How can forest management increase biomass accumulation and CO2 sequestration? A case study on beech forests in Hesse, Germany

• Main Author: Joachim H. A. Krug
• Format: Article
• Language: English
• Published: BMC 2019-12-01
• Series: Carbon Balance and Management
• Subjects: Human-induced management impact; Cumulative biomass growth; Forest growth; Fagus sylvatica L.; Growth-dominance; Factoring out
• Online Access: https://doi.org/10.1186/s13021-019-0132-x

Abstract Background While the capability of forests to sequester carbon dioxide (CO2) is acknowledged as an important component in fighting climate change, a closer look reveals the difficulties in determining the actual contribution by forest management when indirect and natural impacts are to be factored out. The goal of this study is to determine the direct human-induced impacts on forest growth by cumulative biomass growth and resulting structural changes, exemplified for a dominating forest species Fagus sylvatica L. in central Europe. In 1988, forest reserves with directly adjacent forest management areas (under business as usual management) were established in the federal state of Hesse, Germany. Thereof, 212 ha of forest reserve and 224 ha of management area were selected for this study.
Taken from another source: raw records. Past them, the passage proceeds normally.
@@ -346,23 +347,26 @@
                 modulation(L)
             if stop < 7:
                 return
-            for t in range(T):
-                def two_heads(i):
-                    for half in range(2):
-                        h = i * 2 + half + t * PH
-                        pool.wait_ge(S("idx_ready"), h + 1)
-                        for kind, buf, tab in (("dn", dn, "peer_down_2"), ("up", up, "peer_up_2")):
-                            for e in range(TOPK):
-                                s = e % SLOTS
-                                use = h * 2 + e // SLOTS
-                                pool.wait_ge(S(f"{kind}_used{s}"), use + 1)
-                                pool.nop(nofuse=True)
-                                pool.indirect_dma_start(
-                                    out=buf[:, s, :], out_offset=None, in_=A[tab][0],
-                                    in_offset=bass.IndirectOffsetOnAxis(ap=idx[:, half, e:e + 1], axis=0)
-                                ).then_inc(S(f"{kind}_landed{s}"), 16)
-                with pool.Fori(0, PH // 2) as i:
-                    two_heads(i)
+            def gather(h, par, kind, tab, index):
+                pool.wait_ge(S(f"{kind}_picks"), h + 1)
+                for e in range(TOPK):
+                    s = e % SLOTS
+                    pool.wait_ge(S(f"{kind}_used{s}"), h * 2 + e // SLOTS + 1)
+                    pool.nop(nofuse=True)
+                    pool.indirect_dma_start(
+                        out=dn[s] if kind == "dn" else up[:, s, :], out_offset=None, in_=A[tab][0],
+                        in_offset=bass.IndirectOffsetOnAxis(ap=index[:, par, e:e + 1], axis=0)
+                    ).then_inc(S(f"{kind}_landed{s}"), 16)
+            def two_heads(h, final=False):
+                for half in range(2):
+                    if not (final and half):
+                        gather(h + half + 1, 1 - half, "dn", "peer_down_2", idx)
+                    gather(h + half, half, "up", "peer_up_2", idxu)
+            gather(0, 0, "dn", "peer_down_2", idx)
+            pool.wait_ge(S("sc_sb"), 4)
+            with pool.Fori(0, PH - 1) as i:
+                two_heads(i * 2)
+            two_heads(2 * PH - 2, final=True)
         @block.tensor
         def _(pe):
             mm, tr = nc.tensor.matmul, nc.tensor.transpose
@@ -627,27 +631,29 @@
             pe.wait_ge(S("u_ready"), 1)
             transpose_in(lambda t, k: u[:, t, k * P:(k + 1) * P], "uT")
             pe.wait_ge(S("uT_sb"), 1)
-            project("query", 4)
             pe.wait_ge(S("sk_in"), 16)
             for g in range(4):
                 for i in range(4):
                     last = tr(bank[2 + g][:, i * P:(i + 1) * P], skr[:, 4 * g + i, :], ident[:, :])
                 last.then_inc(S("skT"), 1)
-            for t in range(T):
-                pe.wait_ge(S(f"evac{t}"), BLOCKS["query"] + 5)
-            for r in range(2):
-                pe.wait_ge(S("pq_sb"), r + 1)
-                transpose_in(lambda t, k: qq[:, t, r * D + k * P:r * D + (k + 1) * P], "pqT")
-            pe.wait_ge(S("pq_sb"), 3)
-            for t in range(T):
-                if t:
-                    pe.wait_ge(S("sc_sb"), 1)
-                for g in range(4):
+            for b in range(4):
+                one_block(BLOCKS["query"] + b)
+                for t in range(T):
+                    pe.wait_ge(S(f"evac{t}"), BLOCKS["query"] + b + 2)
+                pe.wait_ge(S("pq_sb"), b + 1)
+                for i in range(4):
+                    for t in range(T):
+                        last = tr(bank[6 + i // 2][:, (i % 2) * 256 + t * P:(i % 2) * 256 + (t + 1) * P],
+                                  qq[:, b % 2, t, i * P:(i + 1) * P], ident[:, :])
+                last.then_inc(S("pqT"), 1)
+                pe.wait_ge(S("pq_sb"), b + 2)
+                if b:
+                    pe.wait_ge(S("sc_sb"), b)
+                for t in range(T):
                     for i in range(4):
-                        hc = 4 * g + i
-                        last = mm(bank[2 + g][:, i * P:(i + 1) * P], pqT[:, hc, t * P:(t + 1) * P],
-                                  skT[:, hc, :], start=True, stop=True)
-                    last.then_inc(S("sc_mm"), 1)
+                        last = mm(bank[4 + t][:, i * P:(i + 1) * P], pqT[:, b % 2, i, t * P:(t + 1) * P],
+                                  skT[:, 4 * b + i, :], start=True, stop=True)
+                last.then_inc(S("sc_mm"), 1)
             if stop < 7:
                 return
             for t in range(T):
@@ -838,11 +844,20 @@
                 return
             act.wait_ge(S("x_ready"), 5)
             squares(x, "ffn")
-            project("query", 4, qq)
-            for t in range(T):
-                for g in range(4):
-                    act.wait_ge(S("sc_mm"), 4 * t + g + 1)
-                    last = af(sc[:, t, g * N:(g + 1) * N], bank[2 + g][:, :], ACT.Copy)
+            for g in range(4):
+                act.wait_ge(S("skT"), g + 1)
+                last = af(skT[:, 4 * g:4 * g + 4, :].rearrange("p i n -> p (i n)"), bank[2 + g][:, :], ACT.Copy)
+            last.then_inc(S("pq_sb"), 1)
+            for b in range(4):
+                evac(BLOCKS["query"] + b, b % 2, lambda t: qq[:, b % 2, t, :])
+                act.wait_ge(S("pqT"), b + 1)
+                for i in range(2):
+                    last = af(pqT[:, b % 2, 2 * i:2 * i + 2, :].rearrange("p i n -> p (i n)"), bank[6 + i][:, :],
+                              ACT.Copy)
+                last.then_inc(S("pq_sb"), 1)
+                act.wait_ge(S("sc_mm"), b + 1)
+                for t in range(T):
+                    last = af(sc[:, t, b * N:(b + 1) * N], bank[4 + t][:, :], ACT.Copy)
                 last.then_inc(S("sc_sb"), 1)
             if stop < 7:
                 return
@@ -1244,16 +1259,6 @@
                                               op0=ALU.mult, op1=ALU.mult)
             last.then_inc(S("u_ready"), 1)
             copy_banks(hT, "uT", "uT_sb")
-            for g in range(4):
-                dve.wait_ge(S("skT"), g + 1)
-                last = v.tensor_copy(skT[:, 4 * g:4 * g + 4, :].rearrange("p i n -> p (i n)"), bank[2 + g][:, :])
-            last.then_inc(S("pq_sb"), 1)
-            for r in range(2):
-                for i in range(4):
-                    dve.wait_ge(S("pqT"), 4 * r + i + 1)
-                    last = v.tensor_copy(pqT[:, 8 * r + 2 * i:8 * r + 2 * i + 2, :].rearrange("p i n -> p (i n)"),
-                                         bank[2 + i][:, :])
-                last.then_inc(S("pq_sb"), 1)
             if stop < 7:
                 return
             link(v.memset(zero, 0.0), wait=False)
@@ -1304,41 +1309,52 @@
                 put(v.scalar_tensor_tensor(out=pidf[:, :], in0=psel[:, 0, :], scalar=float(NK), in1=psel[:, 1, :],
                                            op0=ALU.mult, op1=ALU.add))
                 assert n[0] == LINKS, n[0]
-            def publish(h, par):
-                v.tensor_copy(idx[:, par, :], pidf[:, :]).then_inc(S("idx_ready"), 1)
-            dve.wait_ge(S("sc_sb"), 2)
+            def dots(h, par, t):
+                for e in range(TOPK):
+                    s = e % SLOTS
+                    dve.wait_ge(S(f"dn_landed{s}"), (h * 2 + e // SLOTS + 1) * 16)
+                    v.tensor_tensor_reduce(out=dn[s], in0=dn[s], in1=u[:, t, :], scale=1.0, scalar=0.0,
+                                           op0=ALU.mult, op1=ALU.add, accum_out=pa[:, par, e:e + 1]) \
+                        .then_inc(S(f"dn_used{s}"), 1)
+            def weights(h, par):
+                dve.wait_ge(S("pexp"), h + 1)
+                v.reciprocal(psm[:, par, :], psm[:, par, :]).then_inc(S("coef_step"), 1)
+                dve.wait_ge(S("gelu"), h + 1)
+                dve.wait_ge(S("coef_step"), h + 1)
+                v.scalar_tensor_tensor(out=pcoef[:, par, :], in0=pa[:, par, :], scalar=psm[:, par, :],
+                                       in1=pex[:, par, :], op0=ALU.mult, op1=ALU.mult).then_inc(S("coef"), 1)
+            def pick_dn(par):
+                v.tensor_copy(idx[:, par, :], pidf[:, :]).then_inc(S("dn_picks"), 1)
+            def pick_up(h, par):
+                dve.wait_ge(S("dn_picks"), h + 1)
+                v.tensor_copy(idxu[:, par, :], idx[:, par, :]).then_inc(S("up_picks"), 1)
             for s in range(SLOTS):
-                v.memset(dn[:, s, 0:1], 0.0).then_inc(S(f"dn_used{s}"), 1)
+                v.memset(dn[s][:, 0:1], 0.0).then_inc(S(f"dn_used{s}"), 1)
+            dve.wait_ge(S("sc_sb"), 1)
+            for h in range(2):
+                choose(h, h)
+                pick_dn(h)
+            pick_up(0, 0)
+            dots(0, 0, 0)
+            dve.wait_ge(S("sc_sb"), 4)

Biomass changes were recorded for a time span of 19 to 24 years by methods used in the National Inventory Report (NIR) and structural changes by standard approaches, as well as by a growth-dominance model. Results The results indicate a higher rate of cumulative biomass production in the investigated management areas and age classes. The cumulative biomass growth reveals a superior periodic biomass accumulation of about 16%. For beech alone, it is noted to be about 19% higher in management areas than in forest reserves. When harvests are not included, forest reserves provide about 40% more biomass than management areas. The analysis of growth-dominance structures indicates that forest management led to a situation where trees of all sizes contributed to biomass increment more proportionally; a related increase in productivity may be explained by potentially improved resource-use efficiency. Conclusions The results allow a conclusion on management-induced structural changes and their impact on carbon sequestration for Fagus sylvatica L., the dominating forest species in central Germany. This affirms a potential superiority of managed forests to forests where the management was abandoned in terms of biomass accumulation and reveal the impact and effect of the respective interventions. Especially the analysis of growth-dominance structures indicates that forest management resulted in more balanced dominance structures, and these in higher individual biomass increment. Forest management obviously led to a situation where trees of all sizes contributed to biomass increment more proportionally.